Seit die Wettlokale verschwunden sind, entwickelt sich ein hippes Grätzel.
Wo früher eine "Automatenhölle" war, betreibt Andrea Mühlwisch (49) heute ihr Blumengeschäft Flowercompany. Und auch dort, wo sich seit November das Modegeschäft Egoist befindet, war früher ein Wettcafé. Heute erinnert nur noch das riesige Admiral Sportwetten-Lokal in der Nummer 1 an die alten Zeiten der Pilgramgasse. Denn die knapp 250 Meter lange Gasse im fünften Bezirk war lange Zeit nur für eines bekannt: Ihre Wettlokale.
Das hat sich geändert. Kleine, nette Geschäfte und Cafés haben eröffnet, das Budapest Bistro, das für sein Frühstück bekannt ist, baut jetzt sogar aus.
"In den 80er-Jahren war die Pilgramgasse richtig widerlich. Die U-Bahn-Station Kettenbrückengasse war cool, aber die Pilgramgasse nicht", erzählt Andrea Mühlwisch von der Flower-Company. Aufgrund das Glücksspiel-Verbots mussten die Wettlokale weichen und kleine, qualitative Geschäfte eröffneten.
Mit scharf
Gleich daneben hat vergangenen November Joachim Ivany seinen Imbiss "Die Erbsenzählerei" eröffnet. Der Joachim, der in seinem Geschäft aus Prinzip jeden duzt, hat seinen Laden, in dem er selbst gemachte Salate, Suppen, Eintöpfe und belegte Brote zubereitet (mit Fleisch, ohne Fleisch, vegan) zufällig in der Pilgramgasse eröffnet.
"Ich bin irgendwann da spazieren gegangen, hab’ das Lokal gesehen und die Erbsenzählerei eröffnet", sagt der 42-Jährige. Aber bevor er eröffnete, sei er stundenlang beim Anker Kaffeetrinken gewesen, um zu erkunden, welche Menschen sich hier bewegen. "Ich habe gemerkt: Hier sind viele Dinks, viele Homosexuelle,viele Bobos", sagt der Joachim ("Dink" steht für "Double Income, no kids", also kinderlose Paare mit Doppel-Einkommen, Anm.).

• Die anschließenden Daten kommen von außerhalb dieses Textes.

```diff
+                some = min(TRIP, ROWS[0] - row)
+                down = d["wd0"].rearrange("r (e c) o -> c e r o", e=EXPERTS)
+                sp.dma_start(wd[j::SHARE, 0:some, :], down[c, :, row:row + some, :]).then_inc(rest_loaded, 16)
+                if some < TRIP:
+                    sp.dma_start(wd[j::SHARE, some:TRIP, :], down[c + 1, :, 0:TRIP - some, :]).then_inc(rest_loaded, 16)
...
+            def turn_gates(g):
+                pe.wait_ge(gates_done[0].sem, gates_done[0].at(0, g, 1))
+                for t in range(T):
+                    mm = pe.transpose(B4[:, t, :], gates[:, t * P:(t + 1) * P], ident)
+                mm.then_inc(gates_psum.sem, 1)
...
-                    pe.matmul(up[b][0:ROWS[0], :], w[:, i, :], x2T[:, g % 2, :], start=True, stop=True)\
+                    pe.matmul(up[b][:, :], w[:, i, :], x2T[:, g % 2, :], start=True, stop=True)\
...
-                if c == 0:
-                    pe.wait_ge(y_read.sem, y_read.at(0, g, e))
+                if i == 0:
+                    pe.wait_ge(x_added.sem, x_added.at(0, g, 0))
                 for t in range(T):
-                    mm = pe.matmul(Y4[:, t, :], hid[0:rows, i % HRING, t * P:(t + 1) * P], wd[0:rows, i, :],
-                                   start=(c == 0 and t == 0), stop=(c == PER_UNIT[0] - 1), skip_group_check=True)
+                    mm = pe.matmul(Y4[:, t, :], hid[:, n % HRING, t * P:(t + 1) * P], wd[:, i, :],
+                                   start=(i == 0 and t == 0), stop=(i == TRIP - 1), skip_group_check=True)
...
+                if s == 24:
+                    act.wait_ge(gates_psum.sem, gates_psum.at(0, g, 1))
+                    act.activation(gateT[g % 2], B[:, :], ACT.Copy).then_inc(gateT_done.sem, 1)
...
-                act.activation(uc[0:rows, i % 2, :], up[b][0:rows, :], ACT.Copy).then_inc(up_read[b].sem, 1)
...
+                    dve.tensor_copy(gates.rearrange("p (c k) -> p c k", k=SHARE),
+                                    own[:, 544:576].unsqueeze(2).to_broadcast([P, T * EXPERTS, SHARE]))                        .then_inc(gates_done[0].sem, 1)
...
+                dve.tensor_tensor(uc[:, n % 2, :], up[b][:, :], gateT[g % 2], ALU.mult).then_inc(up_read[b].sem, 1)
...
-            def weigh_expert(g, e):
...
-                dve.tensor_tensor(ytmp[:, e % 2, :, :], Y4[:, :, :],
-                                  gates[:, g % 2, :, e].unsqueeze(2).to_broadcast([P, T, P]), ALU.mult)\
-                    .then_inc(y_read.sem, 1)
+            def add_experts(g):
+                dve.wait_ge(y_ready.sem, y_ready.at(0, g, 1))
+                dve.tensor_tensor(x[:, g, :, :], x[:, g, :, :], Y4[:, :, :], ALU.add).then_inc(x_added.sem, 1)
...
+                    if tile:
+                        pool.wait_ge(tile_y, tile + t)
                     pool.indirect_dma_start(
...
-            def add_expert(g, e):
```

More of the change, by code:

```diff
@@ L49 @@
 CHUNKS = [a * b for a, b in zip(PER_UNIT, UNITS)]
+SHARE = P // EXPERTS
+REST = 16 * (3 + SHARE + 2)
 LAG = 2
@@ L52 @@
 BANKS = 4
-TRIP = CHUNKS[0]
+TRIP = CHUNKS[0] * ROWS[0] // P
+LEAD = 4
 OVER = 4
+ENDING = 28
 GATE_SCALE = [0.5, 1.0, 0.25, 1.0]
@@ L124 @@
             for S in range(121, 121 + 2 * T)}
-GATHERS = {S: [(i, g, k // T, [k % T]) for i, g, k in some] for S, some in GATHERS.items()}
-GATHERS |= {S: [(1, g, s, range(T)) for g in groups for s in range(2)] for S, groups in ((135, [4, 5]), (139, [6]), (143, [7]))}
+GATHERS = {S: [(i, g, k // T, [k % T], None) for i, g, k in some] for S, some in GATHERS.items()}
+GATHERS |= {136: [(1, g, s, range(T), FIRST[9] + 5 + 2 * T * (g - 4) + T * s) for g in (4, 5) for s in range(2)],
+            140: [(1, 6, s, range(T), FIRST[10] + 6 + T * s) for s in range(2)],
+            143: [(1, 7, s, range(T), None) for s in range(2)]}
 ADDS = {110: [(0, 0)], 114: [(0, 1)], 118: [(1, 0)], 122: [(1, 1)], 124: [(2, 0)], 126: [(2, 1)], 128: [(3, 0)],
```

Und das passt wunderbar für ihn, den Erbsenzähler, dem nachgesagt wird, beim Essen besonders pingelig zu sein. "Früher ist man hier nur zur U-Bahn gegangen. Mittlerweile ist es cool. Die Frage ist nur, ob sich all die neuen, die aufgesperrt haben, auch halten können", sagt Ivany.
Ganz neu etwa ist die Chili-Werkstatt, Pilgramgasse Nummer 16. Betrieben wird sie von Simone Taschée und Klaus Postmann, die davor acht Jahre lang das Kuriositäten-Geschäft Bottelini in der Pilgramgasse geführt haben. "Die Gasse hat den richtigen Spirit", sagt Simone Taschée. Die Nähe zum Naschmarkt tue der Gasse tut, die Menschen, die dort einkaufen, seien aufgeschlossen: "Die Kunden haben die richtige Mentalität", sagt Taschée – auch für ein neues Geschäft wie die Chili-Werkstatt. Dort bekommen man allerhand Interessantes mit Chili-Geschmack, zum Beispiel Chili-Fruchtgummi. Man kann sich aber auch sein eigenes Chili-Gewürz zusammenstellen.
Mehr Kunden
Wem nach Kaffee zumute ist, der ist bei Sascha gut aufgehoben. Sascha heißt eigentlich Oleksandr und stammt aus der Ukraine.
Im Alter von acht Jahren hat der heute 38-Jährige mit dem Kaffeetrinken begonnen, im Herbst 2014 hat er seinen Third-Wave-Coffee-Shop "Kaffee von Sascha" eröffnet. Dort gibt’s nicht nur guten Kaffee, sondern auch unwiderstehliche kleine Mehlspeisen von Nina, Saschas Frau.
"Die Gasse entwickelt sich gut", sagt Sascha. "Wir haben jeden Tag mehr Kundschaft."